You can read the full response to the D2R server outages.
Transparency is good. But it is not going to erase the fact that the design decision to keep the old engine was a major screw up. And we still don’t know what will happen in the future after they finally implement the solution they are working on at the moment.
To me, Diablo II: Resurrected should have been made in a brand-new engine from scratch. Taking a few years to make the game the best it could possibly be for modern-age systems.
The old engine was designed for early 2000s systems taking in mind that era’s limitations: server capacity, database-wise.
As the server outage response post says: “In 2001, there wasn’t nearly as much content on the internet around how to play Diablo II “correctly” (Baal runs for XP, Pindleskin/Ancient Sewers/etc for magic find, etc). Today, however, a new player can look up any number of amazing content creators who can teach them how to play the game in different ways, many of them including lots of database load in the form of creating, loading, and destroying games in quick succession. Though we did foresee this — with players making fresh characters on fresh servers, working hard to get their magic-finding items–we vastly underestimated the scope we derived from beta testing.”
So here we are. Keeping the old code because the team leader was too worried about a new engine not capturing the essence of Diablo II; versus keeping the ancient engine and code and now causing a bottleneck in the database. A bad decision.

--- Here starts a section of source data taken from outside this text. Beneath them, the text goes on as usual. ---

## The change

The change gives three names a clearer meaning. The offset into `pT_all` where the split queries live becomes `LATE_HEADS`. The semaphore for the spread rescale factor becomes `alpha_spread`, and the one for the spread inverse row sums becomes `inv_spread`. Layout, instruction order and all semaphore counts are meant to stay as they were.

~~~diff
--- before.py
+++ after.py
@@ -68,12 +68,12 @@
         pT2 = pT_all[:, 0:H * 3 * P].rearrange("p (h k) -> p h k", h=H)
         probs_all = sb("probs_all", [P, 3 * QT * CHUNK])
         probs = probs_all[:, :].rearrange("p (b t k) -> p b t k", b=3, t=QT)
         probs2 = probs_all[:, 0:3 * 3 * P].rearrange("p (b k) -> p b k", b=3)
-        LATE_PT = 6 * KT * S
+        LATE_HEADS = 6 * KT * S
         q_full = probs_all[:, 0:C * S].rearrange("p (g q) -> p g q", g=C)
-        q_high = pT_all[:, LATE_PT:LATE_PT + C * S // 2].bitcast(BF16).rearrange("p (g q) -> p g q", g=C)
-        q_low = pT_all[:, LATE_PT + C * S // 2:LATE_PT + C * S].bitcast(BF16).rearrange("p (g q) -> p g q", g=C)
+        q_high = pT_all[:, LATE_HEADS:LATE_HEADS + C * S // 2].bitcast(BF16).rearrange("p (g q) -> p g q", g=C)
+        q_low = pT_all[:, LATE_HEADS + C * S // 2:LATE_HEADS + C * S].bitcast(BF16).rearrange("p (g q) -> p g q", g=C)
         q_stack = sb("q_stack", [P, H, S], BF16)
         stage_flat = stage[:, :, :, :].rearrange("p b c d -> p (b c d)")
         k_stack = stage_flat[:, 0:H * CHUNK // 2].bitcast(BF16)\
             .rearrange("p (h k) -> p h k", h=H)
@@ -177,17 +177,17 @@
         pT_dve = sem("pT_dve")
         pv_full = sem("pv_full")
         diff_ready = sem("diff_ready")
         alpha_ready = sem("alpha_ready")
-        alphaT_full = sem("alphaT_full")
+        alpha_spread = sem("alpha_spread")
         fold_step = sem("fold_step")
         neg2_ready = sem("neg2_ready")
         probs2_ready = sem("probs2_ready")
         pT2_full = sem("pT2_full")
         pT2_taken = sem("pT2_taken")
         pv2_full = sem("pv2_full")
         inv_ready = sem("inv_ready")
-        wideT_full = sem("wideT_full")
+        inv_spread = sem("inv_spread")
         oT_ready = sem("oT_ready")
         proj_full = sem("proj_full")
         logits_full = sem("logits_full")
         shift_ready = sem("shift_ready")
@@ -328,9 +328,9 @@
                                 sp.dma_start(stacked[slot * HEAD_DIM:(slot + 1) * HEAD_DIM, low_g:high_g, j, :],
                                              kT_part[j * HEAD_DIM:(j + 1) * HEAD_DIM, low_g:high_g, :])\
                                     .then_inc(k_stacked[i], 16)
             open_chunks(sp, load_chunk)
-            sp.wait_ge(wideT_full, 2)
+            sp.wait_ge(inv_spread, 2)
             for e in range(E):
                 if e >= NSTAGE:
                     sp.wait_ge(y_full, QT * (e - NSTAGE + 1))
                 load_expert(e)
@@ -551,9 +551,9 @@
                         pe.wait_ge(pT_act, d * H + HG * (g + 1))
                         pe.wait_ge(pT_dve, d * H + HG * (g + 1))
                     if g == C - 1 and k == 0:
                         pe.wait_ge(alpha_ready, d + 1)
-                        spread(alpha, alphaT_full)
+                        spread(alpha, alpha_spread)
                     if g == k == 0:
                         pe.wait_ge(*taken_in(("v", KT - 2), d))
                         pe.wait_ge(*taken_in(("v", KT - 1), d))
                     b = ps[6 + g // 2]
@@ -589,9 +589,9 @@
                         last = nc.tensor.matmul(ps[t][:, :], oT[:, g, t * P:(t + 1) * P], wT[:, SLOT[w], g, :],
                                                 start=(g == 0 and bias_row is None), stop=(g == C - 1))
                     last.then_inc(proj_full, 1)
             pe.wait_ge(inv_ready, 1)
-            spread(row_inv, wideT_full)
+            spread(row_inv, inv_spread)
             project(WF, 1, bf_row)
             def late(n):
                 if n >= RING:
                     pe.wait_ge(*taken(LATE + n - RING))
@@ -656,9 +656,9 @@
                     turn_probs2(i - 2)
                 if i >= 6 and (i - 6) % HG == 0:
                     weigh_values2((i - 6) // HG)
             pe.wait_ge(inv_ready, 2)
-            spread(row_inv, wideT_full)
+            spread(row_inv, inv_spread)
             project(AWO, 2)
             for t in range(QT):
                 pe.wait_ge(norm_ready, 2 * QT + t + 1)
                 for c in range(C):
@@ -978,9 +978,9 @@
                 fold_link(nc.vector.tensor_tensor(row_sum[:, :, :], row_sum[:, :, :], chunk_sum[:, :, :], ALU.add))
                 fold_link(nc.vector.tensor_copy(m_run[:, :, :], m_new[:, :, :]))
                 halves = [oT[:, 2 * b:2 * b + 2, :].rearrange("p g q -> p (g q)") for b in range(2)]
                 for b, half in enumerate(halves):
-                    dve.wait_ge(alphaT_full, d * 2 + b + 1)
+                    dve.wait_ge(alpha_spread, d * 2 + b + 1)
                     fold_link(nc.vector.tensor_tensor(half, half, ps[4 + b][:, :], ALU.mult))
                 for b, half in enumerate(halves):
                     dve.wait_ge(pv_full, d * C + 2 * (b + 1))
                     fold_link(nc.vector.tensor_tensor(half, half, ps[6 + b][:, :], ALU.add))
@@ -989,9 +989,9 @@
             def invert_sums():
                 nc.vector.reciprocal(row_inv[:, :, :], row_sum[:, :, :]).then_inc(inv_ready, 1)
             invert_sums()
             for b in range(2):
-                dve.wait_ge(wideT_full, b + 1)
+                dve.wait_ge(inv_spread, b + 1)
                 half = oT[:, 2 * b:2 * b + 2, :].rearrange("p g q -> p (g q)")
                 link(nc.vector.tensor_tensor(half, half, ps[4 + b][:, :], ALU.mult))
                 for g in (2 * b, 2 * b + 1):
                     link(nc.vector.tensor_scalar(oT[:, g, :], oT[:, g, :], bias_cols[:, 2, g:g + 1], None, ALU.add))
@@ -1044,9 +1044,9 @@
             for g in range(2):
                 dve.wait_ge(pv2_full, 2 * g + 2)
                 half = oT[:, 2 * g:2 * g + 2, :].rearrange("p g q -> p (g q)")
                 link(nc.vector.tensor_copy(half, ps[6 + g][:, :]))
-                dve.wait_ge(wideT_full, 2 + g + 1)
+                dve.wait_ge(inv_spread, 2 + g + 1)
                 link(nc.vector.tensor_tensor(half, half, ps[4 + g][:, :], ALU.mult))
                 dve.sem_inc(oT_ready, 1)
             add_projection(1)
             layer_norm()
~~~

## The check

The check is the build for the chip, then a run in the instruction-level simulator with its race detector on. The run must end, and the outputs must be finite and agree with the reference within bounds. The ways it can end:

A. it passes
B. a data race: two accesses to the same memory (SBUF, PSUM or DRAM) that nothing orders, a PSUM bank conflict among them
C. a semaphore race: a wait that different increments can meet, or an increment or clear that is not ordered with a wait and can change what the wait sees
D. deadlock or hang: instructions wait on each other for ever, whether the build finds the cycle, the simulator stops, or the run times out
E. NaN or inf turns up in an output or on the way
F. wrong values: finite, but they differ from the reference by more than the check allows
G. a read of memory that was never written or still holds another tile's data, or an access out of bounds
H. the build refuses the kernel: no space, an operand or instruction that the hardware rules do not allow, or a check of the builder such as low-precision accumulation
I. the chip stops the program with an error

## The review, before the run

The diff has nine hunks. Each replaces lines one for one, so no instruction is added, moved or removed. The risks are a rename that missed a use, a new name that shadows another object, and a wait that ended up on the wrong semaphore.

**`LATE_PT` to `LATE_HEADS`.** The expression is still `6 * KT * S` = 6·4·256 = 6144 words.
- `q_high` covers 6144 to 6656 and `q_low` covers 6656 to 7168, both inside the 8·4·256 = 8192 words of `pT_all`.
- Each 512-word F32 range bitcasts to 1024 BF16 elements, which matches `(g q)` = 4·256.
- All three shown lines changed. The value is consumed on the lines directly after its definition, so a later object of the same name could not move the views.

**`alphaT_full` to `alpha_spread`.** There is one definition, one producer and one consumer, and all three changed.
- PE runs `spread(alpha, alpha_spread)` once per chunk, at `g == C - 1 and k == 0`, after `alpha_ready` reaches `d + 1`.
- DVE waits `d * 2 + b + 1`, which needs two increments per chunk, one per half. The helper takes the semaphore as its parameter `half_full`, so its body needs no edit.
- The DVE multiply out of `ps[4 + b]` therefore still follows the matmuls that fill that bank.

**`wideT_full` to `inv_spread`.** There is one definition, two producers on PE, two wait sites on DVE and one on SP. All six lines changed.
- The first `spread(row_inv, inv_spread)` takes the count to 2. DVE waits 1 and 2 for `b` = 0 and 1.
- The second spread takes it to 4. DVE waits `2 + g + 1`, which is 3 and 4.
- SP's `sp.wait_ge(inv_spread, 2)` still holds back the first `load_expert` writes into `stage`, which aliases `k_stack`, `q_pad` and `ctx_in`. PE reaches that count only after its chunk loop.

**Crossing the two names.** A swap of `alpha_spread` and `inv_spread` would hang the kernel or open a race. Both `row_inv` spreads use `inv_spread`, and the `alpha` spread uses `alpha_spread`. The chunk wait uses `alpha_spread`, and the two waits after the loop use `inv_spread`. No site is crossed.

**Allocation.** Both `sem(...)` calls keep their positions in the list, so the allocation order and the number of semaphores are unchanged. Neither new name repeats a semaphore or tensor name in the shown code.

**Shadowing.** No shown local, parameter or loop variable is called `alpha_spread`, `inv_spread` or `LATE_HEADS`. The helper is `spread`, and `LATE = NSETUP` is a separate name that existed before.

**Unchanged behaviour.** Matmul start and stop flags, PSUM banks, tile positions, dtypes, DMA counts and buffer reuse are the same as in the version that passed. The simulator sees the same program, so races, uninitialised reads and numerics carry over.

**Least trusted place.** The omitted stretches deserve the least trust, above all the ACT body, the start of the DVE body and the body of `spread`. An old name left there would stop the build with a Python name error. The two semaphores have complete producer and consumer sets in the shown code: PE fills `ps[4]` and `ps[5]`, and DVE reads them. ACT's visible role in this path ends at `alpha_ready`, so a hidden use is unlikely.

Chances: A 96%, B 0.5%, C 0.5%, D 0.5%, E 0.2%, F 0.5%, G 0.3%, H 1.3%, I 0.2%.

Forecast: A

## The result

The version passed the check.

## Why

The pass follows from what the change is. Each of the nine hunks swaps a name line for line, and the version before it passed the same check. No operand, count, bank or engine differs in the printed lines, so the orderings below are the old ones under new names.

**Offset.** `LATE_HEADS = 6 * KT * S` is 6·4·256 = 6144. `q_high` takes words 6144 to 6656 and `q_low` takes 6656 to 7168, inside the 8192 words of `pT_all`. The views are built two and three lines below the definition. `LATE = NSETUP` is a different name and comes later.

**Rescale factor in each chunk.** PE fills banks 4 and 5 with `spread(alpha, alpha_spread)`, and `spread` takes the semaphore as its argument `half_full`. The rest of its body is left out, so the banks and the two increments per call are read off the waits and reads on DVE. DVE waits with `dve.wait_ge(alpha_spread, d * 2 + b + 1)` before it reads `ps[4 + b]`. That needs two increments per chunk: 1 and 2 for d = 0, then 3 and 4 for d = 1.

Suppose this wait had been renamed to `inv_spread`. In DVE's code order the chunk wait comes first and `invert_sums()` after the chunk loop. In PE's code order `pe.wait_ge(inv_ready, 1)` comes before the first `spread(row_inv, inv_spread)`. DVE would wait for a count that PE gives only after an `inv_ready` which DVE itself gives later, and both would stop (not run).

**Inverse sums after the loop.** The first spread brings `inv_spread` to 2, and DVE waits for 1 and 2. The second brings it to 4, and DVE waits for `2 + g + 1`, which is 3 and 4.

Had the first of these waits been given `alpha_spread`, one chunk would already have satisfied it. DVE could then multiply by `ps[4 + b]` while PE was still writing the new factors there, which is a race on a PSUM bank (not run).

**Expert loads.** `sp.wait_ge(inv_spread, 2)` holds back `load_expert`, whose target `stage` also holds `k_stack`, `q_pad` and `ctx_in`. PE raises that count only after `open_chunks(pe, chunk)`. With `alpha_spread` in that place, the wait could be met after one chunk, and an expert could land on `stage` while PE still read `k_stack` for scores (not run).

I wouldn’t be surprised if people want a refund. We already experienced Warcraft III: Reforge. What we are experiencing now is a bit different, but the bottomline is we have had a truly bad experience trying to play the game in the mornings, and not be able to until later around noon or past noon.
Diablo II: Resurrected is great when you are playing it. That has been settled. But as more people plays the game, and the database bottlenecks intensify, I don’t know whether the bandaid solutions will hold enough for the players to stick around. As I am writing this opinion piece, I got slapped at 9am EST with a queue popup placing me at 141. Something that is usually common in Blizzard games when a World of Warcraft expansion launches.
We’ll have to trust that the plan to fix these login issues works out. Personally, I think we would have done much better creating a new engine from scratch without the old source code and old engine underneath. It gives the wrong kind of impression about spitting out a remaster as fast as possible to cash in.